То же и относительно ног: ни в одном сапожном магазине не подыскивалось обуви по ногам Амвросия Минаича — все имеющиеся на лицо в городе шапки, сапоги, штиблеты и калоши оказывались, по вежливому выражению гостинодворных джентльменов, ‘маловаты’, между тем, как они просто-напросто никуда не годились по своей миниатюрности сравнительно с теми частями тела Амвросия Минаича, для которых предназначались. Жена, бывало, в случаях экстренной надобности в новых сапогах или калошах, осатанеет, таская Амвросия Минаича по лавкам и магазинам.
— Маловаты-с, сударыня!..
— Встань! Походи! — сердится жена.
Амвросий Минаич встанет и походит по разостланному для сего случая коврику.
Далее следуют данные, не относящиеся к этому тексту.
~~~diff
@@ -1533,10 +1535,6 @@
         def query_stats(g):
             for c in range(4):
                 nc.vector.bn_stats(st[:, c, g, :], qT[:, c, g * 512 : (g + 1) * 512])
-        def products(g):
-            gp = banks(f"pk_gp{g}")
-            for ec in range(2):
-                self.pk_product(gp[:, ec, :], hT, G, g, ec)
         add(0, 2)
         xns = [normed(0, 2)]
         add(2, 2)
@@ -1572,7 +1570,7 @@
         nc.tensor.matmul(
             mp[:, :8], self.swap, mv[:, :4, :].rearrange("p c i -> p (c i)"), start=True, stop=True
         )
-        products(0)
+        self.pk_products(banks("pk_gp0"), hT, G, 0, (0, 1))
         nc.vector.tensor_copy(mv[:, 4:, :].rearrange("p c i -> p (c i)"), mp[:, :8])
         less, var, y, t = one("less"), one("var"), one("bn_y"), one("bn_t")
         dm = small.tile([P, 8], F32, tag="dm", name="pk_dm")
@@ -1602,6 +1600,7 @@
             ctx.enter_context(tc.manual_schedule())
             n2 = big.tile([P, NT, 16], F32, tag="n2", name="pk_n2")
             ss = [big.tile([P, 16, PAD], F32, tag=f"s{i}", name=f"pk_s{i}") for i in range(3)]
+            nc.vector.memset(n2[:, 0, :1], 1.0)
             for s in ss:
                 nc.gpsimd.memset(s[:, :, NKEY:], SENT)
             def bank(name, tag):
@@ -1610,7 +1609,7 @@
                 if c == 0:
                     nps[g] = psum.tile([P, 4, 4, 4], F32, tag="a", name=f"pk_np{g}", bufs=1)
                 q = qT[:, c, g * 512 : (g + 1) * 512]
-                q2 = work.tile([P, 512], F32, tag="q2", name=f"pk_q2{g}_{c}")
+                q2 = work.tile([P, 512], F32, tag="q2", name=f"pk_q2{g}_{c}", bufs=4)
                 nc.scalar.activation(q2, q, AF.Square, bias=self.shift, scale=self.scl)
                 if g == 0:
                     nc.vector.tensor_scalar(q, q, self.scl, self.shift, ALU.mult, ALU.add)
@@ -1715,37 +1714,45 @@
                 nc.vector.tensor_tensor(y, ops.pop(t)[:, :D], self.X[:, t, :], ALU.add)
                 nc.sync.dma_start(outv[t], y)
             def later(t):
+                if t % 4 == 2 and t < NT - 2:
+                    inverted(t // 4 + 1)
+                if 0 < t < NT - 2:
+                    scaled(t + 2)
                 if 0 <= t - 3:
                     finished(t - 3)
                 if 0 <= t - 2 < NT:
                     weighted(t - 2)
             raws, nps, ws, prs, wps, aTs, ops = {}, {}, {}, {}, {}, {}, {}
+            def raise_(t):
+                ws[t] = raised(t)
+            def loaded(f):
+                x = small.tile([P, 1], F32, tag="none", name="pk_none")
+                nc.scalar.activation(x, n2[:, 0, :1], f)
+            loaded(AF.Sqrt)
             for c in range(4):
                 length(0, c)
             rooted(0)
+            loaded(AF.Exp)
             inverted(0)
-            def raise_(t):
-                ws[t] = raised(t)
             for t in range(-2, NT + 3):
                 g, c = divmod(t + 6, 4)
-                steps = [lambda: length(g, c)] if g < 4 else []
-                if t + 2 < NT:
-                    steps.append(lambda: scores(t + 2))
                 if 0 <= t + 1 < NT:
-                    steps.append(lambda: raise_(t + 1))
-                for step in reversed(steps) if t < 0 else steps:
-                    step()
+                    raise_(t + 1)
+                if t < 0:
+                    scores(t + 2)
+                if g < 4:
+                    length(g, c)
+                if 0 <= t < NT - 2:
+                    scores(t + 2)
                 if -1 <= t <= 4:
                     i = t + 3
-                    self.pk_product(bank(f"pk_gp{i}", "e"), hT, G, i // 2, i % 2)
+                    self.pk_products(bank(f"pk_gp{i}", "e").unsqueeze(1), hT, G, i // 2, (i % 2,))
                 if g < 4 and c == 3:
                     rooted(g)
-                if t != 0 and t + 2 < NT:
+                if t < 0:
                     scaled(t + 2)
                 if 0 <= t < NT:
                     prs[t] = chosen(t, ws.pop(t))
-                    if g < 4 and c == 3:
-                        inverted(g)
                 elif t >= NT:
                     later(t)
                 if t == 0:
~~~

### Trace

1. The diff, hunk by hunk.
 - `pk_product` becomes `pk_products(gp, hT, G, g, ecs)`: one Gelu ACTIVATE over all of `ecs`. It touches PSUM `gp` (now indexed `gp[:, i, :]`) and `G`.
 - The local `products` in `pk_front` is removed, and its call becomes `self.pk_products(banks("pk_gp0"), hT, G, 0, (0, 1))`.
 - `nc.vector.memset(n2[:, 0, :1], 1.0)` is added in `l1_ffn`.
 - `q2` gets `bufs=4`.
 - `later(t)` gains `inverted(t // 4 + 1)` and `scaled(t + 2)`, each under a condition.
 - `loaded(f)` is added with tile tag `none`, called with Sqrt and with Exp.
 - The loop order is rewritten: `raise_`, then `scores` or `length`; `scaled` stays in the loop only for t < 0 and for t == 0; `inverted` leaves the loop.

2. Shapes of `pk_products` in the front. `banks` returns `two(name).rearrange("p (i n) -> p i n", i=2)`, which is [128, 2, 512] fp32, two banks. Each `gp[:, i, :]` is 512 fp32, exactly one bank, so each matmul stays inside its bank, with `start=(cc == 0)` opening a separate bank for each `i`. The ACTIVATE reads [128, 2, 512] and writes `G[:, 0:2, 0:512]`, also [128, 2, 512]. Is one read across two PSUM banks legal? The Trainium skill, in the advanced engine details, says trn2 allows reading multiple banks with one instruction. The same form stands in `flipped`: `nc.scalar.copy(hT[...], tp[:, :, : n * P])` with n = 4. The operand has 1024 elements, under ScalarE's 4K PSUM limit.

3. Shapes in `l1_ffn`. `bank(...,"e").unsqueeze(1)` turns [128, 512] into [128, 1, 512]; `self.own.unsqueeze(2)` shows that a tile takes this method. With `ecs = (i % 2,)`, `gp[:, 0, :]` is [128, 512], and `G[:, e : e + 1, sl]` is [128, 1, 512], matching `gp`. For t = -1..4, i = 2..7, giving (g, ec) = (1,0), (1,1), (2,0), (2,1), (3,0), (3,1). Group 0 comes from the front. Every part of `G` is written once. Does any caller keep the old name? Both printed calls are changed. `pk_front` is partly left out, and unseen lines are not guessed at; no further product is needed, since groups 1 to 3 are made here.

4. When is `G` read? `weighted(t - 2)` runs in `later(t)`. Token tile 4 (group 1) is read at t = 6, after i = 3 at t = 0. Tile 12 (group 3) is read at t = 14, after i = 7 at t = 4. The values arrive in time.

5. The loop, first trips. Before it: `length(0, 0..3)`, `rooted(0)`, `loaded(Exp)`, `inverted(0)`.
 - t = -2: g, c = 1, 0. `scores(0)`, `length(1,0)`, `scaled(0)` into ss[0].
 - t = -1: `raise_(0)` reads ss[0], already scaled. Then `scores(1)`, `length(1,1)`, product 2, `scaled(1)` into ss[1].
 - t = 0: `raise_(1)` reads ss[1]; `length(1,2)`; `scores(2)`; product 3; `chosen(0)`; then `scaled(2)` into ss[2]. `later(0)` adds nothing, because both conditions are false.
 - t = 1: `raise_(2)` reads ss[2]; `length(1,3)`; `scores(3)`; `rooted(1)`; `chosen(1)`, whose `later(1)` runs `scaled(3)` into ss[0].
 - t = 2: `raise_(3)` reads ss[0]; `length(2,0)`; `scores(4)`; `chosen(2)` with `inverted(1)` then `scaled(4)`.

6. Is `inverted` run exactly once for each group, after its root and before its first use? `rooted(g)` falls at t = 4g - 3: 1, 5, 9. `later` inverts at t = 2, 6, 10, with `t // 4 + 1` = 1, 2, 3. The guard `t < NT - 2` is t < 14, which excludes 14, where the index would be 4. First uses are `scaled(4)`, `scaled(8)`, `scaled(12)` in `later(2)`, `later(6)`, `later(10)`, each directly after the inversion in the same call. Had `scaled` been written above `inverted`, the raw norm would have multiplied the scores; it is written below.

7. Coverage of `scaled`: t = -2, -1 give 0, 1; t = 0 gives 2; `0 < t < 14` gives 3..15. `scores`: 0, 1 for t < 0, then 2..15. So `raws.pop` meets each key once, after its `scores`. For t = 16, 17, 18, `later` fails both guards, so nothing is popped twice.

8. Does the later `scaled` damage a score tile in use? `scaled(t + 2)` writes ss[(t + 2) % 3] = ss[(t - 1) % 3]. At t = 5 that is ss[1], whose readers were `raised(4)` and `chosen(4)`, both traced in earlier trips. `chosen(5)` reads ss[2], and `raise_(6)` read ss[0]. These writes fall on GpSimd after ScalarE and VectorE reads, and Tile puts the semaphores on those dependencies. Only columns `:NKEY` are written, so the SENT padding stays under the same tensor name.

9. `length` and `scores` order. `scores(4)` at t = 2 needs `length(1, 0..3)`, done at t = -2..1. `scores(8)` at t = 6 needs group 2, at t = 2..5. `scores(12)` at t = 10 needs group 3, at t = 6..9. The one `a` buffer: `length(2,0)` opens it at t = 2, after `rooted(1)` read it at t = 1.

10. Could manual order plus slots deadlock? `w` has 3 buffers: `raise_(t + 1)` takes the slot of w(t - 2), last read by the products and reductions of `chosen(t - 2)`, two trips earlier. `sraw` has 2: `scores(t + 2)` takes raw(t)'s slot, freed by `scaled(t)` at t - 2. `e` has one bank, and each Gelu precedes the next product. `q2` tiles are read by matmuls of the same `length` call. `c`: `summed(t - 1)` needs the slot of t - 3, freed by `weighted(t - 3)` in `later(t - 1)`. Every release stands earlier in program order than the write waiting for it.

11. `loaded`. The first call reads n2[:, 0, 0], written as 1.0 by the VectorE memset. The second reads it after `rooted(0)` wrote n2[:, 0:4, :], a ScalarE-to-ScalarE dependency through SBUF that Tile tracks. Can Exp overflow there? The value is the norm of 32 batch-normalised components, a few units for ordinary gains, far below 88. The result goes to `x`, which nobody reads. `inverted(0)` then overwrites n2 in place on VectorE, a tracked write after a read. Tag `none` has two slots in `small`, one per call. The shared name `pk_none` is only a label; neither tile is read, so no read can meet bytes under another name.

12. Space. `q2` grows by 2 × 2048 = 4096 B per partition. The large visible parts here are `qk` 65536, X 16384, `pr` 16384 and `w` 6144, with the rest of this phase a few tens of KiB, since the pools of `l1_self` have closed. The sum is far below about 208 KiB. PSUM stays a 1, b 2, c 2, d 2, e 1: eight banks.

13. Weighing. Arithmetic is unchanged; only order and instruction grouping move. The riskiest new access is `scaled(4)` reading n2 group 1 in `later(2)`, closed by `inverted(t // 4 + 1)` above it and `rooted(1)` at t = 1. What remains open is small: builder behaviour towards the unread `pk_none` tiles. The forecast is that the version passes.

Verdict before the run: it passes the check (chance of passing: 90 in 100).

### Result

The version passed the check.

— Жмет? Ну! Повернись, что ли!
— Как будто бы ничего… Мозоли эти у меня… Маленько бы посвободнее…
— Мозоли! Не мозоли, а ноги! Ноги, как кочерги!.. Нет ли побольше?
Приказчики ищут, роются, вздыхают и, в конце концов, виновато улыбаясь, говорят:
— Нет-с!.. По их ножке не находится… Все маловаты-с!..
— Этакое наказание Божие! — с досадой шепчет жена и, дернув Амвросия Минаича за рукав шубы, почти с отчаянием восклицает:
— Ну! шевелись! Спросим еще у Селиверстовых… Сраму с тобой не оберешься!
Необычайный размер ног Амвросия Минаича в таких случаях чрезвычайно конфузил Марью Кузьмовну, которая, кстати сказать, имела маленькую головку с носиком кверху и совершенно детские ножки, — признак, указывающий, по мнению многих компетентных лиц, на аристократичность происхождения, — но в данном случае совершенно неверный, ибо Марья Кузьмовна была ни больше, ни меньше, как дочь покойного соборного дьякона.
Чтобы дорисовать портрет Амвросия Минаича, необходимо еще сказать следующее. Он был самый белобрысый из всех белобрысых в городе: волосы на голове, брови, веки — все это напоминало цветом и другими качествами облезлую зубную щеточку, и лишь одни усы отливали желтизной и то в весьма слабой степени. Борода у Амвросия Минаича была настолько незначительна, редка и плюгава, что об ней не стоило бы в сущности и разговаривать, если бы она росла там, где мы привыкли видеть у людей бороды, но в том-то и дело, что борода у Амвросия Минаича росла на неуказанном месте: сверх всякого ожидания, она скромно пряталась под подбородком, лепилась по шее редким кустарником и клочьями вылезала из-под воротничка крахмаленой рубашки.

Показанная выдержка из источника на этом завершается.